Treaty of Jaworów
- Type: Alliance
- Signed: 11 June 1675
- Location: Jaworów, Polish–Lithuanian Commonwealth (now Yavoriv, Ukraine)
- Parties: Kingdom of France Polish-Lithuanian Commonwealth

= Treaty of Jaworów =

1675 secret treaty between Poland-Lithuania and France

The Treaty of Jaworów was a secret treaty signed on 11 June 1675 between the Polish–Lithuanian Commonwealth and France in Jaworów, Polish–Lithuanian Commonwealth (today Yavoriv, Ukraine). In the treaty, the Polish–Lithuanian Commonwealth promised to aid France against Brandenburg-Prussia, in exchange for French monetary subsidies and support for Polish claims over Ducal Prussia.

The French promised to mediate between the Polish–Lithuanian Commonwealth and the Ottoman Empire so that Polish-Lithuanian forces could be diverted from the southern border.

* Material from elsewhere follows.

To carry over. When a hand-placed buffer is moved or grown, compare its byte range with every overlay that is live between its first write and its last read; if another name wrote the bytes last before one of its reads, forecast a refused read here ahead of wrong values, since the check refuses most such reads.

The treaty, however, did not have much effect on European politics, as the French diplomacy failed to improve the relations between the Ottomans and the Commonwealth. The 1676 Truce of Żurawno was unfavorable to Poland. France eventually concluded the Treaty of Nijmegen (1679) with Brandenburg, which cooled its relations with the Polish–Lithuanian Commonwealth, as Sobieski abandoned his pro-French stance; the Polish-French alliance had fallen apart by 1683 when some of the pro-French faction members were accused of plotting to depose Sobieski, and French ambassador Nicolas-Louis de l'Hospital, Bishop of Beauvais and Marquis of Vitry was forced to leave the country.

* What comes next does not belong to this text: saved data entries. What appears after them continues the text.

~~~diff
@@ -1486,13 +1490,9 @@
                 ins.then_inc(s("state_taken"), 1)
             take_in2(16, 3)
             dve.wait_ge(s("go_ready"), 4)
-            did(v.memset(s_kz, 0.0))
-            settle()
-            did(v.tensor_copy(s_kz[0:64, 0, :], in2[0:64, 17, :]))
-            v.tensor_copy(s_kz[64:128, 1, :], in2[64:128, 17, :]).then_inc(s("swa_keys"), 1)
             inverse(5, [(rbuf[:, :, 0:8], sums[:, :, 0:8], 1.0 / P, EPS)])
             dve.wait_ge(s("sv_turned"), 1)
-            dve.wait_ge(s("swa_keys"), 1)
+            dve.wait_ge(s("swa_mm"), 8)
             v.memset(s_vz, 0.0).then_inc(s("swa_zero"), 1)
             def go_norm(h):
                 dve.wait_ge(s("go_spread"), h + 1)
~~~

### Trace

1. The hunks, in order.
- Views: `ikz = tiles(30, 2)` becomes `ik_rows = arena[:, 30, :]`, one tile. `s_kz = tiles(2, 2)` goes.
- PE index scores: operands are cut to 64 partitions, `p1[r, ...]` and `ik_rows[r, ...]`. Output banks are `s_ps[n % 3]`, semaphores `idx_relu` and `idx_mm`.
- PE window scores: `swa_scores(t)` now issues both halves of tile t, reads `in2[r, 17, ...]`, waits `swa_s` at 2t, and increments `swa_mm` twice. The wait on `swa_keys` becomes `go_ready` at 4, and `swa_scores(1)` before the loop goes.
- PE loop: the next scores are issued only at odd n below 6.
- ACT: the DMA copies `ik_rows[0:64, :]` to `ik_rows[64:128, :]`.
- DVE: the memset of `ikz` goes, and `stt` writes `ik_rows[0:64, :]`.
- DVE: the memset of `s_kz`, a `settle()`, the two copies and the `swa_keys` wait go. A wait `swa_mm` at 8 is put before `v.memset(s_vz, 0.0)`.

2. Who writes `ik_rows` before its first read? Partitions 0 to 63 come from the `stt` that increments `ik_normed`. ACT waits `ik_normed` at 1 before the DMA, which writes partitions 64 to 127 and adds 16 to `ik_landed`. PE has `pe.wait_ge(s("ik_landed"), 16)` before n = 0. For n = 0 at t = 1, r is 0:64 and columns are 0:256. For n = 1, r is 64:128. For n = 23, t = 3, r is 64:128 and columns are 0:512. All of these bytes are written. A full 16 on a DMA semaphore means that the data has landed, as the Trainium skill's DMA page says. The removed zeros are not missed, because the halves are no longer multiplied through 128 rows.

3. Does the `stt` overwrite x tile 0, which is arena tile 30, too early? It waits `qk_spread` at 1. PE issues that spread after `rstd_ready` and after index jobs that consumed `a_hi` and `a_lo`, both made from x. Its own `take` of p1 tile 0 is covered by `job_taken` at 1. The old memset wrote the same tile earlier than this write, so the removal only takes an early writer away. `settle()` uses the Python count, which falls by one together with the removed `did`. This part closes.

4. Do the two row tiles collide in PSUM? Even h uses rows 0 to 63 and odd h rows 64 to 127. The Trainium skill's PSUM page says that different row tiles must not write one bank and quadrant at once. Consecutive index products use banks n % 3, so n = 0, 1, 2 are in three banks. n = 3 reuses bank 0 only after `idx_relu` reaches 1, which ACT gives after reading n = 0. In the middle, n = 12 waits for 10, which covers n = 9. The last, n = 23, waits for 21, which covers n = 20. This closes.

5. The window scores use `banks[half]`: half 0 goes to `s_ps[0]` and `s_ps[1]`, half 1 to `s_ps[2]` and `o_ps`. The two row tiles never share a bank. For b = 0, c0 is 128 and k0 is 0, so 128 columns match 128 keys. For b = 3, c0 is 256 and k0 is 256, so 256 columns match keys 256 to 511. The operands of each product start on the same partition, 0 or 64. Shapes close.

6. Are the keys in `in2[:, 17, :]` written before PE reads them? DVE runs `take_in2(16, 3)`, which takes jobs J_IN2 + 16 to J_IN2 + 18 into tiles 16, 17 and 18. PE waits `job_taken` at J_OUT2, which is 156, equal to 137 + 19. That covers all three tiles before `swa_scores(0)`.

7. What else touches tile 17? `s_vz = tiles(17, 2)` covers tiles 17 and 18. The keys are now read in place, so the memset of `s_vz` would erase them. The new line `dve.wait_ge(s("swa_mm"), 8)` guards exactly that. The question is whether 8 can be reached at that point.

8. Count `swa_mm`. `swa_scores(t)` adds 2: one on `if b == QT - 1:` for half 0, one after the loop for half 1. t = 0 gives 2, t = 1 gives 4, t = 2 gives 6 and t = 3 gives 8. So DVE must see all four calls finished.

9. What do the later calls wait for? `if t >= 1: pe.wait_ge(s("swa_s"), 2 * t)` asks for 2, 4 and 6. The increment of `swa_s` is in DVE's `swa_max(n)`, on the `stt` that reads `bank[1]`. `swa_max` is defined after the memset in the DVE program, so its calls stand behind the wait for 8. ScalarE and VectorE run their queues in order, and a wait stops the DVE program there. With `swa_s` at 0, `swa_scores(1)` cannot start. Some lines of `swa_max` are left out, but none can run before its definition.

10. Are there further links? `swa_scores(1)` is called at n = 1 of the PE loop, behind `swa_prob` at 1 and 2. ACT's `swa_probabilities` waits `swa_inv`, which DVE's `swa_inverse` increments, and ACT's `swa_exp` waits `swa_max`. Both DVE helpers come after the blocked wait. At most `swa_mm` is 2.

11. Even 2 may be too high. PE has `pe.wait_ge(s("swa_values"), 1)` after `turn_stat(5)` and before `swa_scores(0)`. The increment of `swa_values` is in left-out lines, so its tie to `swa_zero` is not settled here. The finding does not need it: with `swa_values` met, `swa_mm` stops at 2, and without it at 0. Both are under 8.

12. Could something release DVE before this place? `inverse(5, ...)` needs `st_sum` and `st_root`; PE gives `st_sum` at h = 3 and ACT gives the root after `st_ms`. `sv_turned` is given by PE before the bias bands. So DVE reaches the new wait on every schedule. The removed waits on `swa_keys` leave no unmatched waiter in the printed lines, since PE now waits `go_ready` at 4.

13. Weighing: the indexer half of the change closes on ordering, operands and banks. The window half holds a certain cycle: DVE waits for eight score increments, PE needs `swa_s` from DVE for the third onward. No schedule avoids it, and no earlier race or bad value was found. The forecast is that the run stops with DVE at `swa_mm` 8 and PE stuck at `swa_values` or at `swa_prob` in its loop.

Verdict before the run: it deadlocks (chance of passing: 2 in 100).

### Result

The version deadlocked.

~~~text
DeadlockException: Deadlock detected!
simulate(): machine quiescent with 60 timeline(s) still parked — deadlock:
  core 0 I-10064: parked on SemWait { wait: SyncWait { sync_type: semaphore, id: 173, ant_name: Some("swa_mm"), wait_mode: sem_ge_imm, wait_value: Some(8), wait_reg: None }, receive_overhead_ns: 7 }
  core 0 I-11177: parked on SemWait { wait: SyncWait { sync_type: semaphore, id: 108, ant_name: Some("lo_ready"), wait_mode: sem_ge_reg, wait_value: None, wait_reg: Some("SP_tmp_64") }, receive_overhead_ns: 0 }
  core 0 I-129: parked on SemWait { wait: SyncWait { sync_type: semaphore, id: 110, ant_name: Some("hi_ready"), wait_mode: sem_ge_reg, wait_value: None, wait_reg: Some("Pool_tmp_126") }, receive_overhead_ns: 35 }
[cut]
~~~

Mounting pressure from Ottoman Empire postponed plans for Sobieski's war with Brandenburg, and eventually lead to the creation of the Holy League in 1684, in which Poland and the Holy Roman Empire (which included Brandenburg-Prussia) had to ally against the Ottomans (as part of the Great Turkish War, a conflict whose Polish front was known as the Polish–Ottoman War (1683–99)).